*Problem details*.
Retype all of the data exactly as given.

*Input material*.
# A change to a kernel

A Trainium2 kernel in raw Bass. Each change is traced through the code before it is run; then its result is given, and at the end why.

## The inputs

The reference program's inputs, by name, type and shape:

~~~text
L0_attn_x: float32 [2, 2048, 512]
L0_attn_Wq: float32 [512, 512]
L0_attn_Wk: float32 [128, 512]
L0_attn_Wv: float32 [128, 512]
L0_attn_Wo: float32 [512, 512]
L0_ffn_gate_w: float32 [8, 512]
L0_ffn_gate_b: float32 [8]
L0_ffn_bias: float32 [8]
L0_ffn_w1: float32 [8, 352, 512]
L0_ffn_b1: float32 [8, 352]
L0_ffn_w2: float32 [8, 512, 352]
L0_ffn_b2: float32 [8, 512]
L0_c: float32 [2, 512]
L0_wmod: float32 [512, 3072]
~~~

*Finished task*.
# A change to a kernel

A Trainium2 kernel in raw Bass. Each change is traced through the code before it is run; then its result is given, and at the end why.

## The inputs

The reference program's inputs, by name, type and shape:

~~~text
L0_attn_x: float32 [2, 2048, 512]
L0_attn_Wq: float32 [512, 512]
L0_attn_Wk: float32 [128, 512]
L0_attn_Wv: float32 [128, 512]
L0_attn_Wo: float32 [512, 512]
L0_ffn_gate_w: float32 [8, 512]
L0_ffn_gate_b: float32 [8]
L0_ffn_bias: float32 [8]
L0_ffn_w1: float32 [8, 352, 512]
L0_ffn_b1: float32 [8, 352]
L0_ffn_w2: float32 [8, 512, 352]
L0_ffn_b2: float32 [8, 512]
L0_c: float32 [2, 512]
L0_wmod: float32 [512, 3072]
~~~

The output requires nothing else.